→ **Aim of the exercise**: In the entries below, how many lines contain the string "Does"? State the number and nothing else.

(Extracted records)
·····
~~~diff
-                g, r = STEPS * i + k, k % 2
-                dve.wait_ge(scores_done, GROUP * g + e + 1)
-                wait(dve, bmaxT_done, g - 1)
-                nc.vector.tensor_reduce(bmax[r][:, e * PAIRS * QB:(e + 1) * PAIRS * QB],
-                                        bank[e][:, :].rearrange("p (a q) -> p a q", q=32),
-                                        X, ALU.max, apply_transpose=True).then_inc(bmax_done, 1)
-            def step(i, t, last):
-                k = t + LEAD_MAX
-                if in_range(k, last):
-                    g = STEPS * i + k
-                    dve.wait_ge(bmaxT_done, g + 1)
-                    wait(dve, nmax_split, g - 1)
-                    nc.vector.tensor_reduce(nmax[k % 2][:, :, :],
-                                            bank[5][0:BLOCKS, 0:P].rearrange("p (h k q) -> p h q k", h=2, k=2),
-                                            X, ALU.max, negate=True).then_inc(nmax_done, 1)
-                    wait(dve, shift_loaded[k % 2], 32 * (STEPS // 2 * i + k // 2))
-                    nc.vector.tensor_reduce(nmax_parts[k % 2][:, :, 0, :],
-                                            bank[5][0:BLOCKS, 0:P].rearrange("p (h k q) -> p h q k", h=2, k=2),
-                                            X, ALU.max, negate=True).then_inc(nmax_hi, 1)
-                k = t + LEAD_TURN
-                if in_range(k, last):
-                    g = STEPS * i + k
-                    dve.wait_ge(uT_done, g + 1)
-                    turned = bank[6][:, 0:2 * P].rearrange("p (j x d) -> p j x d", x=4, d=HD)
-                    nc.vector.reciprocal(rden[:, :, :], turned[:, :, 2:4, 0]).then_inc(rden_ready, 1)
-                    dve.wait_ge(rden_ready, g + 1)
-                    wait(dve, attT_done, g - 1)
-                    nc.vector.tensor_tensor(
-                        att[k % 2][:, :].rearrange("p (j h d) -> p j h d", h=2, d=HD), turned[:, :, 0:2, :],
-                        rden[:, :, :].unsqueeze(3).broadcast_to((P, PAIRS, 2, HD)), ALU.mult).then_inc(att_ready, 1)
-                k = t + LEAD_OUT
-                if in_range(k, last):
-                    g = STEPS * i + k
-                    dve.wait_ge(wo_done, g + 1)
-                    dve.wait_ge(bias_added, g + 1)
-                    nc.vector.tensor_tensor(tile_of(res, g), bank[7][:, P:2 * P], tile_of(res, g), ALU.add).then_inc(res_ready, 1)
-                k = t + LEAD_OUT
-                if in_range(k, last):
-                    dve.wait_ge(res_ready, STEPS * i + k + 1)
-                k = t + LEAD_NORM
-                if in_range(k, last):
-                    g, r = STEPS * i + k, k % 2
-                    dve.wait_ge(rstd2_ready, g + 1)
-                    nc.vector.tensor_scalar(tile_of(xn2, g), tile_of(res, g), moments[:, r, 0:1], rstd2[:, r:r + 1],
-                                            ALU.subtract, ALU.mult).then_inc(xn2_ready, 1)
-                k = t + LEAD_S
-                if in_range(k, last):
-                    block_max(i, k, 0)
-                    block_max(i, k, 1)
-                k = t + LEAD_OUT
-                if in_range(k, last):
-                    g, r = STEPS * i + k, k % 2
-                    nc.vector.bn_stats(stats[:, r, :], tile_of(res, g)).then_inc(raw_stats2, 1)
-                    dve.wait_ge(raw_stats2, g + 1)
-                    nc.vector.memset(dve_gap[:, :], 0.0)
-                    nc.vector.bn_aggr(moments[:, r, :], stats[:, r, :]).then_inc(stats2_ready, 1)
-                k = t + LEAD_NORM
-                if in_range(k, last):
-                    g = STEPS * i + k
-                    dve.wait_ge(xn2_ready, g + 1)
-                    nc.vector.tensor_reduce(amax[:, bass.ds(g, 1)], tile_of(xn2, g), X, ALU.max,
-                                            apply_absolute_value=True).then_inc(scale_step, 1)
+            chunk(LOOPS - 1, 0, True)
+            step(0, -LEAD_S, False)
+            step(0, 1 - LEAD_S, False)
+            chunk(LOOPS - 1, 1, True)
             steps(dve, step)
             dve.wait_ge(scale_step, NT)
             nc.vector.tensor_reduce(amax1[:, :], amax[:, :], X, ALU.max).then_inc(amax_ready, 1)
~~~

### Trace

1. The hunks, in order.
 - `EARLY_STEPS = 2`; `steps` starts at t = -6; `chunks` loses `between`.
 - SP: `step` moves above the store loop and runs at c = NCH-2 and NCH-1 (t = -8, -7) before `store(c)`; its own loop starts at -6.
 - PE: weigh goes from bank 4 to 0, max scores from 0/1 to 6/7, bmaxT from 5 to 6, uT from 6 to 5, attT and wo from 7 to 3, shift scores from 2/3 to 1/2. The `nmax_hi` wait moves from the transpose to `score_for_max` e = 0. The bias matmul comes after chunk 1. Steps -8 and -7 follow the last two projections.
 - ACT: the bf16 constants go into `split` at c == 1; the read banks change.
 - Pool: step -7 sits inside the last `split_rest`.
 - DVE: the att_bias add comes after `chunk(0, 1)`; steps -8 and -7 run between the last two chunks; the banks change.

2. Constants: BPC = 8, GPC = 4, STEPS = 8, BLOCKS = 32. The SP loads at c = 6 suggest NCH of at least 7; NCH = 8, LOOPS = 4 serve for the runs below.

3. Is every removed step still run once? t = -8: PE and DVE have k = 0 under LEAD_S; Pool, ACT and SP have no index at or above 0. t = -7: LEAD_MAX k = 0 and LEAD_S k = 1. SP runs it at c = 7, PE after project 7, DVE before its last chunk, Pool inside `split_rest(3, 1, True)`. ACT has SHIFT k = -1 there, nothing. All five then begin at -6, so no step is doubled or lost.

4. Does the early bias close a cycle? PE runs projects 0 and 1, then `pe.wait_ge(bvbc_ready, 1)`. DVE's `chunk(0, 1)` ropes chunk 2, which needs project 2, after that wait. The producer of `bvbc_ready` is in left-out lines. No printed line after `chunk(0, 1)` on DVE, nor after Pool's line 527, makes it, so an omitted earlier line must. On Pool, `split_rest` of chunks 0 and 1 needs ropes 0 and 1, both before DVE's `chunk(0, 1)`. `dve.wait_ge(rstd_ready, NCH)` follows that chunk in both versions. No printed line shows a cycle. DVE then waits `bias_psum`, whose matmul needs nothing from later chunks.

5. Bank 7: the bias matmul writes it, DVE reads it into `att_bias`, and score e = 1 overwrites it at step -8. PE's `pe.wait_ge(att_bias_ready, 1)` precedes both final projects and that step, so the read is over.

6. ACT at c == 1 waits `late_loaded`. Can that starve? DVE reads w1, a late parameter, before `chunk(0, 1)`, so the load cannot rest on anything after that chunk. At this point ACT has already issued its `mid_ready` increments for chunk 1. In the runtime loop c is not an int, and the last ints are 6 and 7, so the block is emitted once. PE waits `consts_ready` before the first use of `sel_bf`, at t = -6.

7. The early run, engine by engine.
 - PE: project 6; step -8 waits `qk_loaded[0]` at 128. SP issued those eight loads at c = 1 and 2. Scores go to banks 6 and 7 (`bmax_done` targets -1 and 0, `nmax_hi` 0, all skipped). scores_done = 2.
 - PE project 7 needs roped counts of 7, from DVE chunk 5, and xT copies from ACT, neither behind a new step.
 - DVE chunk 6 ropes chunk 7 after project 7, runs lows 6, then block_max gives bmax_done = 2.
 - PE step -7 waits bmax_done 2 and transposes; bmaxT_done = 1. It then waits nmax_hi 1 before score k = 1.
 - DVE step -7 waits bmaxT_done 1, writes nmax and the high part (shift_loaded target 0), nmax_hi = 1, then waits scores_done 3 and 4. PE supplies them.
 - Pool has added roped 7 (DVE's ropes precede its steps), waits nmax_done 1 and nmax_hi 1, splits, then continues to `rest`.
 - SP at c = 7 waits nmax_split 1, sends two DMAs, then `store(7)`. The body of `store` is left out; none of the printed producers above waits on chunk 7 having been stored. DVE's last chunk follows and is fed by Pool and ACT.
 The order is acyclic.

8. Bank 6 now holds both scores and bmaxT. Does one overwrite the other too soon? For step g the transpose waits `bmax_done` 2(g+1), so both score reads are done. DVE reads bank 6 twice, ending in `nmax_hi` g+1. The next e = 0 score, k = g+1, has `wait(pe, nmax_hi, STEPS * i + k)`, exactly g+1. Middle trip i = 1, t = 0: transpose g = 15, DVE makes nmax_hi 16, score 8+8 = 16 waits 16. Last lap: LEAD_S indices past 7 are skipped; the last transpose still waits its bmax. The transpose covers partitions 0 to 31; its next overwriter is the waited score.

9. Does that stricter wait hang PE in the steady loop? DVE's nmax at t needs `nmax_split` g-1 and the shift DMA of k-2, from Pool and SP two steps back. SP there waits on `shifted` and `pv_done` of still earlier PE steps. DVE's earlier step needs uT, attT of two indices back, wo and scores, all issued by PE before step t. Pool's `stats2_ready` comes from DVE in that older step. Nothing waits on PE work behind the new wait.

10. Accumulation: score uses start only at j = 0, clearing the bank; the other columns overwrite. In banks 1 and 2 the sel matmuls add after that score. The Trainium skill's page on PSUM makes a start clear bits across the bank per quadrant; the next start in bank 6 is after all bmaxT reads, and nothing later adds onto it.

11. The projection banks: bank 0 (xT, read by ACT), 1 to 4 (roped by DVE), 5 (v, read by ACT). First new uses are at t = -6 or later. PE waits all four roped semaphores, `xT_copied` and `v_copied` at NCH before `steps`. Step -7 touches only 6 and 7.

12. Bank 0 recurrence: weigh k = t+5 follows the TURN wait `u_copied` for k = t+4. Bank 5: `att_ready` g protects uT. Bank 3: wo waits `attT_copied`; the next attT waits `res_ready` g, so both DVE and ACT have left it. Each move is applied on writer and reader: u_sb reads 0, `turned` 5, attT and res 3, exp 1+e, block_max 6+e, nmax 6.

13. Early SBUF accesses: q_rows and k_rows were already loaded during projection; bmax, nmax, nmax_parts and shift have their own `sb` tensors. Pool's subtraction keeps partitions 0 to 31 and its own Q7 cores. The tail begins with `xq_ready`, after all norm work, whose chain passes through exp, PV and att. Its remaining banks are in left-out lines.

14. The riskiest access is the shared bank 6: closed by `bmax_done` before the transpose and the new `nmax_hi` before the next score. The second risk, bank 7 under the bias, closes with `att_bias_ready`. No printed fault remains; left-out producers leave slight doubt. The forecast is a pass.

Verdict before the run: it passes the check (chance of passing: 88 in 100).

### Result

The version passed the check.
·····
→ **Your response**: 3